Bolt Thrower have influenced many bands and artists who have incorporated heavy grooves and lyrical themes about war. Still, there’s one artist that I want to especially highlight: the late, great, Chicago native Wesley Willis. Wesley Willis (May 31, 1963 – August 21, 2003) was a singer/songwriter that was well known for composing solely with an electronic keyboard, writing songs with almost identical musical structure, and for being an instantly identifiable character because he was an obese black man that struggled with schizophrenia. Besides all of this, Wesley was an artist, and he had a distinctive mark on his forehead because he greeted friends with a head-butt. In addition to Wesley identifying himself as a rock and roll artist, he regularly attended concerts in Chicago, including those by the likes of Morbid Angel and Bolt Thrower. Wesley Willis was so moved by Bolt Thrower’s performance that he wrote a song called Bolt Thrower about seeing them live, which was included on his 1996 album, Rock ‘N’ Roll Will Never Die. Here is a sample of the lyrics:
“This band played at the City Centre Theater
About one thousand people watched the show
The concert was a jam session
It was a kick ass rock show”
From here, Wesley went into one of his infamous choruses, where he repeated their name, “Bolt Thrower,” four times. Now, I’ll tell you why I decided to include this snippet of information. In 2013, I attended one of Bolt Thrower’s last live performances in Chicago at Reggies Rock Club. Reggies is a venue that has a massive portrait of Wesley Willis hanging from the ceiling because he was a beloved Chicago native who dearly loved the city that he called home. Bolt Thrower were clearly familiar with the man, as frontman Karl Willetts looked up at the portrait of Wesley, who was then deceased, and he dedicated their performance of When Glory Beckons (off of their 1994 album …For Victory) to Wesley. For me, this helped certify that Bolt Thrower are a class act. This, combined with their dirt-cheap merchandise prices (which were only sold at their shows as a way to avoid bootleggers), the incredible intensity of their live performance, and that the members were always good to fans and were happy to sign merchandise, all reinforce how deserving this album and the band are of celebration. They were always appreciative of their fans and humble, even when it came to praises from obscure characters like Wesley Willis. Not only this, but they once threw a fest that brought in tens of thousands of dollars for a cancer charity. Bolt Thrower are a band worthy of celebration not only because of their music and legacy, but also because of how they conducted themselves as people. The only thing that bums me out, since Bolt Thrower is no longer an active entity, is that I’ll never again get to experience the full fury of a crowd launching into a massive pit within the opening seconds of World Eater being performed live.

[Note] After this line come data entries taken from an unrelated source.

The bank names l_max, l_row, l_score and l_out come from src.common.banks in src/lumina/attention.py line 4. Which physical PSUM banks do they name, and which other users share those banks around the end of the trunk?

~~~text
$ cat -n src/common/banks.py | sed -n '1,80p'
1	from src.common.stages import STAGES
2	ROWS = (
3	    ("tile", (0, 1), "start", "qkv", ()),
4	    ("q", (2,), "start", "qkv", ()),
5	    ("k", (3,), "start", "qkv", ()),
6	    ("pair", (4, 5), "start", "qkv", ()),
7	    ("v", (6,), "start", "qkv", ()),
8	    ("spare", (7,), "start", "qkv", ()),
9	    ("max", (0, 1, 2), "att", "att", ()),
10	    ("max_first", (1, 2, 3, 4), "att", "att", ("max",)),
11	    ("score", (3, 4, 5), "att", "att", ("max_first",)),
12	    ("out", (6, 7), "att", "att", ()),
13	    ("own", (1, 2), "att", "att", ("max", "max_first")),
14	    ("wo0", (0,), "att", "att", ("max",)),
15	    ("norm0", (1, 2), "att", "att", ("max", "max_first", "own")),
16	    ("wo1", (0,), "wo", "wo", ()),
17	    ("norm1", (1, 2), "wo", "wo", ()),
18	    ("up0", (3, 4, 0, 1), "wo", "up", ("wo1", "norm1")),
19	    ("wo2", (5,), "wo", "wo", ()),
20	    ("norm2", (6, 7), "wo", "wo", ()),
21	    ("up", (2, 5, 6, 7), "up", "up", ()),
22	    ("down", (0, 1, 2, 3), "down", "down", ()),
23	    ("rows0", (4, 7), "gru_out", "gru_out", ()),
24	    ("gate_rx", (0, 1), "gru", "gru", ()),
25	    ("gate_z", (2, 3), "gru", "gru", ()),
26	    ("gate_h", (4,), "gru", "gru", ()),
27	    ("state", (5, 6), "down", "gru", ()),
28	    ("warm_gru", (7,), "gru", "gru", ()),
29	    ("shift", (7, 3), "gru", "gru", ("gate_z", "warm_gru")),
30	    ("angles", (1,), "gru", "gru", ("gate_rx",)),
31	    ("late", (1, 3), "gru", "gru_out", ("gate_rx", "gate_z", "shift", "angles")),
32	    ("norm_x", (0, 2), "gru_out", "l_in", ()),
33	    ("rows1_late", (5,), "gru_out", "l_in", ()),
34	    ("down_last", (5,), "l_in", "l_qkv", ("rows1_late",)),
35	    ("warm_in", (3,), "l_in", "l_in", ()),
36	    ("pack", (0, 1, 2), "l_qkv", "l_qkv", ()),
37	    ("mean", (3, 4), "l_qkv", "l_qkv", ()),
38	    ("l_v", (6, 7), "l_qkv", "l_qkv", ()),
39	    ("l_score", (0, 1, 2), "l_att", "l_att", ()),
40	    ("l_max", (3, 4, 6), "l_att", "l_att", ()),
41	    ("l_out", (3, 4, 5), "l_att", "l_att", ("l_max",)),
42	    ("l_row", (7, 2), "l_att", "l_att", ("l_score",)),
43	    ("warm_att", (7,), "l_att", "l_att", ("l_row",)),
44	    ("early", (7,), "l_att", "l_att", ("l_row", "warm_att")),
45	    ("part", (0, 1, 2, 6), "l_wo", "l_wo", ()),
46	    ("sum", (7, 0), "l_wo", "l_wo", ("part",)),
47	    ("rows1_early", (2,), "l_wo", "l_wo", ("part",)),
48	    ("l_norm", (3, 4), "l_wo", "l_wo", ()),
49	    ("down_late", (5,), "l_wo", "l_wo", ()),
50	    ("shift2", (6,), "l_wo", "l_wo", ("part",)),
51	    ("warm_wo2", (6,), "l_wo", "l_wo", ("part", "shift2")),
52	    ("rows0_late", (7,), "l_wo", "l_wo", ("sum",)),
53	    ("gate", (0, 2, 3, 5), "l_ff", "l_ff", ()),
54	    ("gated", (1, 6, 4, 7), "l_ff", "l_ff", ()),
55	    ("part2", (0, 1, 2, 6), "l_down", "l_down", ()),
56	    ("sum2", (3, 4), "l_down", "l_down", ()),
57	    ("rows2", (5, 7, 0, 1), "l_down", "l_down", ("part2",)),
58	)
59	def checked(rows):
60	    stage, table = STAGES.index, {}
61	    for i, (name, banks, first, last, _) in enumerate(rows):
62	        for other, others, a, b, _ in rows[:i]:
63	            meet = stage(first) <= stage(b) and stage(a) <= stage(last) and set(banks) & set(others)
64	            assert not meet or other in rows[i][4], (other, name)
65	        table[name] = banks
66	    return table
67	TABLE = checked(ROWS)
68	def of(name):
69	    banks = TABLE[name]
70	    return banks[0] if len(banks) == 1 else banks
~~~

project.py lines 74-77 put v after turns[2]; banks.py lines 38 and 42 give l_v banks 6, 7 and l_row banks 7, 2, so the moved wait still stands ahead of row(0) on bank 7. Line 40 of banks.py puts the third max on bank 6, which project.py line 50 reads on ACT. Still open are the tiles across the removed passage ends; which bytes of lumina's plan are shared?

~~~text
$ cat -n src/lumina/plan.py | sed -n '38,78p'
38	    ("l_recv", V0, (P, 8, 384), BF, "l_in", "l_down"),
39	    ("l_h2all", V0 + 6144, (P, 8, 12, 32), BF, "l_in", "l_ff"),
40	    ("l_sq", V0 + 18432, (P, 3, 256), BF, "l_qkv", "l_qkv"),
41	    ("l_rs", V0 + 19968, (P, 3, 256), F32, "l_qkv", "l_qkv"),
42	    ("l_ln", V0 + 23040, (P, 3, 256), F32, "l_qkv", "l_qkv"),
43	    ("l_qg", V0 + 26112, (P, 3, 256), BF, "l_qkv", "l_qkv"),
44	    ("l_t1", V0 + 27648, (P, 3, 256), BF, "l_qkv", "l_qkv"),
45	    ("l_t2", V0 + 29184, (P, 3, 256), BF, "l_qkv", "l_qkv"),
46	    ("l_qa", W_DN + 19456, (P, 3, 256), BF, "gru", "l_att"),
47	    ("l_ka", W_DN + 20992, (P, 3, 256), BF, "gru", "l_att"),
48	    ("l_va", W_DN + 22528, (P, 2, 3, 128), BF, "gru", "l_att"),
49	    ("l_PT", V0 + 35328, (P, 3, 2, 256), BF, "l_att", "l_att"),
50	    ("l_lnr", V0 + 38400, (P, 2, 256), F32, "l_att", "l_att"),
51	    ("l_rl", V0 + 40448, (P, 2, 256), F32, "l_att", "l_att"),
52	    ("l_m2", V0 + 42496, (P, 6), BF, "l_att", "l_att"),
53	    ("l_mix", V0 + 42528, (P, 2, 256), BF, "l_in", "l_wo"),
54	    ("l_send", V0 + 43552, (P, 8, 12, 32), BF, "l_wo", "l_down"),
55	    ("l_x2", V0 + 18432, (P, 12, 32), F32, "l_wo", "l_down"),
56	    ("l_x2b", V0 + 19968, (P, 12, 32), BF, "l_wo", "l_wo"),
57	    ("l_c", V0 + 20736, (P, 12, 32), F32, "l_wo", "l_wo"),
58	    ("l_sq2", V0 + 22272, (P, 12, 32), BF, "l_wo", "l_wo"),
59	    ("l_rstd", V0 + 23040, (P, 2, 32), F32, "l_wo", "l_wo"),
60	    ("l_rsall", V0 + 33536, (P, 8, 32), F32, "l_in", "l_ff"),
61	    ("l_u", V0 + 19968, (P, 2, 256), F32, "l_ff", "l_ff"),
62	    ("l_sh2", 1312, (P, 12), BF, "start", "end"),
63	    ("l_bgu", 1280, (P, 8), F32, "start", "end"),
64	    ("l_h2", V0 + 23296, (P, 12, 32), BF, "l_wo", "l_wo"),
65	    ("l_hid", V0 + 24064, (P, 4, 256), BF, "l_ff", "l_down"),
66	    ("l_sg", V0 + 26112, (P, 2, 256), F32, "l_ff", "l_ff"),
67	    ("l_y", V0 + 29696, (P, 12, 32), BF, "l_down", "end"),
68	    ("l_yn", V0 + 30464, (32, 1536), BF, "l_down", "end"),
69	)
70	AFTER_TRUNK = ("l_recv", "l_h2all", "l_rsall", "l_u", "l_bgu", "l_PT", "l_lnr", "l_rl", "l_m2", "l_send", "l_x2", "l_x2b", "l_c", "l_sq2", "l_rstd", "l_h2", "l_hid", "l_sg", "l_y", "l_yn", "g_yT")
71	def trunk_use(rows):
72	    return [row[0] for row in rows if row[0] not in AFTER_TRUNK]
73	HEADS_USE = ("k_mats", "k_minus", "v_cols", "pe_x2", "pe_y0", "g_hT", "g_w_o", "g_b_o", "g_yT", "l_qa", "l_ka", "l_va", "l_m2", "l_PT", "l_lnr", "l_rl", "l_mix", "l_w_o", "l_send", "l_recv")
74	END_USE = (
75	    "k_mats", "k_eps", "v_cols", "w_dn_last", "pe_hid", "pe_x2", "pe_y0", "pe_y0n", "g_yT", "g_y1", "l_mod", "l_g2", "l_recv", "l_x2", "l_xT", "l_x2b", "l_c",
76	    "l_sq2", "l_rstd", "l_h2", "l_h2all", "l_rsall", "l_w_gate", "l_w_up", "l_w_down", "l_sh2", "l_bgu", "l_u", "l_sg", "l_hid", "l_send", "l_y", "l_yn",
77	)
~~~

Although Bolt Thrower have sadly been discontinued following the tragic death of drummer Martin Kearns in 2015, you can still catch two former members of the Realm of Chaos lineup, frontman Karl Willetts and drummer Andy Whale, in their new band Memoriam, which continues the groove-laden sound of later Bolt Thrower across each Memoriam release, which also feature former members of Benediction Frank Healy and Scott Fairfax.